Astronomers discover new moons orbiting Uranus and Neptune

The tiny satellites were spotted circling our solar system’s most far flung planets.
The discovery image of the new Uranian moon S/2023 U1 using the Magellan telescope. Uranus is just off the field of view in the upper left, as seen by the increased scattered light. S/2023 U1 is the faint point of light in the center of the image with the arrow pointing to it. The trails are from background stars.
The discovery image of the new Uranian moon S/2023 U1 using the Magellan telescope. Uranus is just off the field of view in the upper left, as seen by the increased scattered light. S/2023 U1 is the faint point of light in the center of the image with the arrow pointing to it. The trails are from background stars. Scott Sheppard

Share

Astronomers are adding three newly discovered moons to our solar system’s growing list of known celestial bodies.  A team of international researchers spotted an additional moon circling Uranus’ for the first time in almost two decades and two new moons orbiting the planet Neptune. The discoveries were announced on February 23 by the International Astronomical Union’s Minor Planet Center, a scientific organization who is responsible for designating our solar system’s comets, planets, and moons.

[Related: Neptune’s faint rings glimmer in new James Webb Space Telescope image.]

“The three newly discovered moons are the faintest ever found around these two ice giant planets using ground-based telescopes,” Scott S. Sheppard, an astronomer with the Carnegie Institution for Science who collaborated on the moons’ discovery, said in a statement. “It took special image processing to reveal such faint objects.”

Uranus’ new moon will have a dramatic name

The planet Uranus now has 28 known moons. The new moon is temporarily named S/2023 U1, but it will eventually be named after a character from a Shakespearean play. Uranus moons including Puck, Titania, and Oberon reference A Midsummer Night’s Dream, while the moon Miranda is a reference to The Tempest, both plays written by the English playwright.

At only five miles wide, S/2023 U1 is likely Uranus’ smallest known moon. It takes the tiny satellite 680 days to orbit the planet. Shepherd first spotted S/2023 U1 on November 4, 2023, using the Magellan telescopes at Carnegie Science’s Las Campanas Observatory in Chile. Followup observations were conducted one month later. Marina Brozovic and Bob Jacobson of NASA’s Jet Propulsion Laboratory then helped Shepherd determine a possible moon orbit.

New Neptunian moons–one bright, one faint

With this new discovery, the planet Neptune now has 16 known satellites. The brighter of Neptune’s two newly discovered moons is tentatively named S/2002 N5. It is 14 miles wide and appears to be in a 9-year orbit around Neptune. The fainter moon is named S/2021 N1 and it is about 8.6 miles wide. It circles the planet once every 27 years. Both of these moons will eventually be given names based on sea gods and nymphs in Greek mythology.

The two new Neptunian moons were first observed in September 2021. Shepherd worked with David Tholen of the University of Hawaii, Chad Trujillo of Northern Arizona University, and Patryk Sofia Lykawa of Kindai University, and the Subaru telescope to detect the moons. They confirmed the orbit of the brighter moon (S/2002 N5) over about two years and conducted followup observations with the Magellan telescopes.  

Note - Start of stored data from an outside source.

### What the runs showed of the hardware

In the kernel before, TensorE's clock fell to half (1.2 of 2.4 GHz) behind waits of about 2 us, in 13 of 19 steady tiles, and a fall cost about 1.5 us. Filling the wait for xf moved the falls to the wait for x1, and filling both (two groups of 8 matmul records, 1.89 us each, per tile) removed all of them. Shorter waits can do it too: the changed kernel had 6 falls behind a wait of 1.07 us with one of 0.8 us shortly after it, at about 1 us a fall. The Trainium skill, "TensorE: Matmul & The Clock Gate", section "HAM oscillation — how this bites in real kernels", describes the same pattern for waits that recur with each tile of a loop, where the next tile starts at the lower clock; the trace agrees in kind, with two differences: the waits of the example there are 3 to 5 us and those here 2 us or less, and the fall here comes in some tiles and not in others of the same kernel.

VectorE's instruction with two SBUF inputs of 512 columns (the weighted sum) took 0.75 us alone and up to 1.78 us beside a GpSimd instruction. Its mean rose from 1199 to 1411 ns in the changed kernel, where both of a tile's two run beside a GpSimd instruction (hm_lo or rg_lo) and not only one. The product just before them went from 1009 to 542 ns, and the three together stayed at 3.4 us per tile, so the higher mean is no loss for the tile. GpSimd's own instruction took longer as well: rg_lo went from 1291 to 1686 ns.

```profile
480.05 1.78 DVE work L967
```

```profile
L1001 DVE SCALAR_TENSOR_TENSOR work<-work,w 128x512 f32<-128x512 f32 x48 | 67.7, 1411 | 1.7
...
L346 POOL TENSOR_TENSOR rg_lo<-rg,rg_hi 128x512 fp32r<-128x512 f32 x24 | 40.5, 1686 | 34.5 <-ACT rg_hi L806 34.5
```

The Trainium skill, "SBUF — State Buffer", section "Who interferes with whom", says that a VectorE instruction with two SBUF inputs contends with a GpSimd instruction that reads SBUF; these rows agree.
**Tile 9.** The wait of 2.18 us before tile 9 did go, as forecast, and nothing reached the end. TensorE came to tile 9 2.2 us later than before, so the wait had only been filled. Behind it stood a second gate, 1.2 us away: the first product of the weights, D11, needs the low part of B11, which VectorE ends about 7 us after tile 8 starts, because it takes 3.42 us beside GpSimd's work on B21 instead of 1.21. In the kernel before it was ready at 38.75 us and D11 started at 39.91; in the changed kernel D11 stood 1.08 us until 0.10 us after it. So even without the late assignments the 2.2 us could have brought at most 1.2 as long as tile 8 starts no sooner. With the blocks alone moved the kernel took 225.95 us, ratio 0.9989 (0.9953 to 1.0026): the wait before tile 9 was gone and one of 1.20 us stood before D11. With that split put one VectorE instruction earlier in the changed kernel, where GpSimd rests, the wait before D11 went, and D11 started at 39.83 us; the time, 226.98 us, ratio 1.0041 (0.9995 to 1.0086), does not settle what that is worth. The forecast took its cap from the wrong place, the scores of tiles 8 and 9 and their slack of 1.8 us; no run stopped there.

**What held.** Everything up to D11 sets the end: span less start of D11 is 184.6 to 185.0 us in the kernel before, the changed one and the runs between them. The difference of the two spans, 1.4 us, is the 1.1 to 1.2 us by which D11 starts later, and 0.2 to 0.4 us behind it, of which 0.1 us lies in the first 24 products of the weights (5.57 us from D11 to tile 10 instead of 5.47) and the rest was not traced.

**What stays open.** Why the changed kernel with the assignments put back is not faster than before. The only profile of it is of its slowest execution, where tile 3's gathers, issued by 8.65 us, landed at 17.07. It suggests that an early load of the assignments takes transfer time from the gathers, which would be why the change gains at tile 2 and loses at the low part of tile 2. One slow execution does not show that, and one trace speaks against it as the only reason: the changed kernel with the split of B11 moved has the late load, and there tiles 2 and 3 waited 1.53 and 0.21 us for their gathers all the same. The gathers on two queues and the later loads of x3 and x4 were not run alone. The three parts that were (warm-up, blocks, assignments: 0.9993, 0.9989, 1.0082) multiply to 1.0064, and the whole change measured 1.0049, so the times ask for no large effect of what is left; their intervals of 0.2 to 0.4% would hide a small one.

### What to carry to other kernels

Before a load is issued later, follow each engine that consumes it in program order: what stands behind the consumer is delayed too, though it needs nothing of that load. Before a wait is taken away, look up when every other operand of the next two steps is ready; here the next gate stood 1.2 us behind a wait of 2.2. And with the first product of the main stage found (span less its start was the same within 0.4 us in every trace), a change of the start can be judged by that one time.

“Once S/2002 N5’s orbit around Neptune was determined using the 2021, 2022, and 2023 observations, it was traced back to an object that was spotted near Neptune in 2003 but lost before it could be confirmed as orbiting the planet,” said Sheppard. 

Detecting the fainter moon (S/2021 N1) required some special observing time under “ultra-pristine conditions” at the European Southern Observatory’s Very Large Telescope and on Gemini Observatory’s 8-meter telescope in order to secure its orbit. 

[Related: Expect NASA to probe Uranus within the next 10 years.]

By using these telescopes, shepherd and colleagues snapped dozens of five-minute exposures over three- or four-hour periods on a series of nights. The short-burst images were then layered so that all three new moons could come into view. 

“Because the moons move in just a few minutes relative to the background stars and galaxies, single long exposures are not ideal for capturing deep images of moving objects,” Sheppard said. “By layering these multiple exposures together, stars and galaxies appear with trails behind them, and objects in motion similar to the host planet will be seen as point sources, bringing the moons out from behind the background noise in the images.” 

More understanding of how these moons were captured can help astronomers learn about the tumultuous early years of our solar system and how the planets at the out edge move. Future missions to Uranus and Neptune are in the preliminary planning stages, and more data on their moons will allow the team to better study these far-flung planets.